WHAT YOU WILL DO: From the first line through the line containing "### Profiler output for the unedited kernel", transcribe the records exactly and include no other lines.

(Stored items)
Segment Open

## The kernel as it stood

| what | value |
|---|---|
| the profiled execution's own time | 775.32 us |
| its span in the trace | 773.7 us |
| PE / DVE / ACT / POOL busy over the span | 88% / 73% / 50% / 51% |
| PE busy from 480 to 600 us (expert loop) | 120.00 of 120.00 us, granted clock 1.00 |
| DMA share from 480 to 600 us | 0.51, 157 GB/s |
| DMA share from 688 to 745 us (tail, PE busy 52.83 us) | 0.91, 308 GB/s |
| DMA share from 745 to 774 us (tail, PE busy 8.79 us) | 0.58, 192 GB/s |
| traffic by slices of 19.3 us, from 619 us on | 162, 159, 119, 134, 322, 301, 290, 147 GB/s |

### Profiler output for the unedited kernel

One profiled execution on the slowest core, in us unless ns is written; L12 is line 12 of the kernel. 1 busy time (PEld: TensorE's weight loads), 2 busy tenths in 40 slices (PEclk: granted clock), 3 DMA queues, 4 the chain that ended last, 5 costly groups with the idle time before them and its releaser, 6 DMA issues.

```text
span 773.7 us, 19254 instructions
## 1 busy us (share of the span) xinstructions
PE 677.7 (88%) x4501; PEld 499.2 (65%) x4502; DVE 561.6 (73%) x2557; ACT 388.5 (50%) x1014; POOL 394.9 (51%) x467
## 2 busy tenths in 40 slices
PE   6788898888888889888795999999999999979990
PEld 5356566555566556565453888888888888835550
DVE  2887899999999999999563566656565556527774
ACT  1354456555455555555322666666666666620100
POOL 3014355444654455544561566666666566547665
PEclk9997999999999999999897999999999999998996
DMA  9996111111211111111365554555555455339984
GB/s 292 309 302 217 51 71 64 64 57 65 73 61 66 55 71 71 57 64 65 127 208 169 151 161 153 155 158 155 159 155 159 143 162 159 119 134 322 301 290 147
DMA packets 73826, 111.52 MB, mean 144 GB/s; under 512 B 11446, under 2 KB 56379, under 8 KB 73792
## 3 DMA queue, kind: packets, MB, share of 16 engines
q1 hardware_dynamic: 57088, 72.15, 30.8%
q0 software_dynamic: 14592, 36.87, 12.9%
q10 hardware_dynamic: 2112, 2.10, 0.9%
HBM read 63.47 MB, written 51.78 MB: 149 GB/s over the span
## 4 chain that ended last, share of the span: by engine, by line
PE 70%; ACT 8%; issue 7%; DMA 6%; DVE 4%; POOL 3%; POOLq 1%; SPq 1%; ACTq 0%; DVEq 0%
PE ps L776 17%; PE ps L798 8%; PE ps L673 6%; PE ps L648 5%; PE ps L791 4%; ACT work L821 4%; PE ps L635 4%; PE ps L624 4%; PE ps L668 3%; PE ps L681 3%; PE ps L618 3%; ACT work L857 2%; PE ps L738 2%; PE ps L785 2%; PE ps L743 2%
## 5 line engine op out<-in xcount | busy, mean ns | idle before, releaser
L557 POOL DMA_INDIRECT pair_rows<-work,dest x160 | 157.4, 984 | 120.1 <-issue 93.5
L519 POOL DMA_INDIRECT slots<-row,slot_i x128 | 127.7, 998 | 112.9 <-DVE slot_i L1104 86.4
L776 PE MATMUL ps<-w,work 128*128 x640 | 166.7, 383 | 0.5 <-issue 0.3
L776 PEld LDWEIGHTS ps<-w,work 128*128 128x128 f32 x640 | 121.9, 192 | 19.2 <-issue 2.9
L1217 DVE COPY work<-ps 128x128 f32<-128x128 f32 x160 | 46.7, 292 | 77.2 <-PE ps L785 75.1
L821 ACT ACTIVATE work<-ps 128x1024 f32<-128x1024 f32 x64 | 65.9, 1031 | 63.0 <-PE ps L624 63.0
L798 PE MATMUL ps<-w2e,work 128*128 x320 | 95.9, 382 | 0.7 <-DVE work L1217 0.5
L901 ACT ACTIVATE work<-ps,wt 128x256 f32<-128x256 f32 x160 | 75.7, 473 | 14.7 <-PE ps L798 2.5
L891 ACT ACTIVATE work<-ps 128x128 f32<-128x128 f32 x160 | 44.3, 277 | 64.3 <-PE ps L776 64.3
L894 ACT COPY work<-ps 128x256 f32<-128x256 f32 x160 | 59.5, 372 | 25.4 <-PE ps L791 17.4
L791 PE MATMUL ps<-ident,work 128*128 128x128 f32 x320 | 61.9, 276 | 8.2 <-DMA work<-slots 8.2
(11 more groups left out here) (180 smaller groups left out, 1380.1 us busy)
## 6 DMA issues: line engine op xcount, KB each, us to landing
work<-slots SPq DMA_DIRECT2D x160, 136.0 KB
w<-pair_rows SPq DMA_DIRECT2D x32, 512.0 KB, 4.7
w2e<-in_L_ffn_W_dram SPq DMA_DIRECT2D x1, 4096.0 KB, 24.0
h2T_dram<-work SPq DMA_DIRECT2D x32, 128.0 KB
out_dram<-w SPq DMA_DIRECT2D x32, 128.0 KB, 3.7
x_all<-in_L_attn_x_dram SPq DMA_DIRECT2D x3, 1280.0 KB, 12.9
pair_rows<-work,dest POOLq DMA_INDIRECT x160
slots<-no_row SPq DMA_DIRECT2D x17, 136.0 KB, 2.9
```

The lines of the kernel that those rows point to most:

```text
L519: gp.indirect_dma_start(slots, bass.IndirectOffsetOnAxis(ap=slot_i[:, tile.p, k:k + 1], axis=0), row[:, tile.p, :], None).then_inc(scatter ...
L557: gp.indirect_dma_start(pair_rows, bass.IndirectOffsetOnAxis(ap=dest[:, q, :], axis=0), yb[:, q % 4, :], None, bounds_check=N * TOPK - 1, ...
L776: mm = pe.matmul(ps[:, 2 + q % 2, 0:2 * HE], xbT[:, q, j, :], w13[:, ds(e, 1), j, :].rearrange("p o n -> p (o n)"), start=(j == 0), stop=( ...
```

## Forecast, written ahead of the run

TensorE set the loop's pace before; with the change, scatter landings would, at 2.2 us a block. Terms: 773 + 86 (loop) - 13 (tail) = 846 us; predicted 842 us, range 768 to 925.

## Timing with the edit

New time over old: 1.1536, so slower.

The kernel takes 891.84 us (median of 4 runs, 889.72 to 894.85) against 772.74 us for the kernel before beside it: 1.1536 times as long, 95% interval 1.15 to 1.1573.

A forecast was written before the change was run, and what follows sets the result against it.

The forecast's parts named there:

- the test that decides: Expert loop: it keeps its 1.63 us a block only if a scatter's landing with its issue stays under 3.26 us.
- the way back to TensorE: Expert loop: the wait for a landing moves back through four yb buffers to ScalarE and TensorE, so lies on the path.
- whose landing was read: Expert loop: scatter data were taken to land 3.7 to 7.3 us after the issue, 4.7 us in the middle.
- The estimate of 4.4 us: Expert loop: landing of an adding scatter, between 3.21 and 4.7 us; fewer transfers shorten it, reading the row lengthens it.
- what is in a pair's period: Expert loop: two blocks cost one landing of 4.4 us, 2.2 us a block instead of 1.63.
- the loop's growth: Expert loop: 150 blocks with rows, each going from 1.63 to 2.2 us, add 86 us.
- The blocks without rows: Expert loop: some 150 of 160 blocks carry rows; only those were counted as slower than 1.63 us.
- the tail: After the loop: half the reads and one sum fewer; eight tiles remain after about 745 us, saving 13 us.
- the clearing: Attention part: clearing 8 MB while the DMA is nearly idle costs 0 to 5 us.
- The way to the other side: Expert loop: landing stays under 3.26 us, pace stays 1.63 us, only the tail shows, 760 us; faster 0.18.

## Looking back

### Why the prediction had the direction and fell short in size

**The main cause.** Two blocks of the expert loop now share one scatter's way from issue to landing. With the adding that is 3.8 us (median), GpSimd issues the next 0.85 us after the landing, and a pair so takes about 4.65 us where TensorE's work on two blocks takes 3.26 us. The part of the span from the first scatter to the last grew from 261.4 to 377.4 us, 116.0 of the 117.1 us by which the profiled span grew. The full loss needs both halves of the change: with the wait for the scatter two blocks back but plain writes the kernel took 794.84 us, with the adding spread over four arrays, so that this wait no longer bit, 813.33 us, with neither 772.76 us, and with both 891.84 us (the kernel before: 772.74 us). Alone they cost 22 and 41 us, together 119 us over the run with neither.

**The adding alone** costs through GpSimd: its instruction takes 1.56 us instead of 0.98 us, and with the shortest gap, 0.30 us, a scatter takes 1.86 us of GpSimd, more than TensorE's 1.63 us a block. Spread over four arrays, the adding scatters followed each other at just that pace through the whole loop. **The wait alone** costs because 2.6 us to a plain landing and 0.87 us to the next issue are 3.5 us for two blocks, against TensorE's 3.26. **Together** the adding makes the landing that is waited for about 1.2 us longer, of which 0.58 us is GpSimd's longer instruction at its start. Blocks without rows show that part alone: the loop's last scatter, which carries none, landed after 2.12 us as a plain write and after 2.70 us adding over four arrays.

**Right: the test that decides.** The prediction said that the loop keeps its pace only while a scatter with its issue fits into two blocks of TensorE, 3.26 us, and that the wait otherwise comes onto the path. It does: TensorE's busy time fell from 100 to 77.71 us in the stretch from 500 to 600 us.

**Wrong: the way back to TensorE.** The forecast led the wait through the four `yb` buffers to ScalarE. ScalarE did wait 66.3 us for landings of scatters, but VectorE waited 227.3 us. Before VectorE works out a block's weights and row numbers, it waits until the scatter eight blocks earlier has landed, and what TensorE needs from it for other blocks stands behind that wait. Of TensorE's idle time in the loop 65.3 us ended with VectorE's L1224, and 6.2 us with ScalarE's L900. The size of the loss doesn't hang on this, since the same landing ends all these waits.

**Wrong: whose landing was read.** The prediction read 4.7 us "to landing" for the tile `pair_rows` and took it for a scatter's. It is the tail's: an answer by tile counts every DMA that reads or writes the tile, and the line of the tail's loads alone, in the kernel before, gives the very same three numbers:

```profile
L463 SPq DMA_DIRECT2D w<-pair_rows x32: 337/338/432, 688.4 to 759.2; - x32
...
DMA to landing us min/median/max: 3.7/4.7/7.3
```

Segment Closed

TASK ANSWER:
## The kernel as it stood

| what | value |
|---|---|
| the profiled execution's own time | 775.32 us |
| its span in the trace | 773.7 us |
| PE / DVE / ACT / POOL busy over the span | 88% / 73% / 50% / 51% |
| PE busy from 480 to 600 us (expert loop) | 120.00 of 120.00 us, granted clock 1.00 |
| DMA share from 480 to 600 us | 0.51, 157 GB/s |
| DMA share from 688 to 745 us (tail, PE busy 52.83 us) | 0.91, 308 GB/s |
| DMA share from 745 to 774 us (tail, PE busy 8.79 us) | 0.58, 192 GB/s |
| traffic by slices of 19.3 us, from 619 us on | 162, 159, 119, 134, 322, 301, 290, 147 GB/s |

### Profiler output for the unedited kernel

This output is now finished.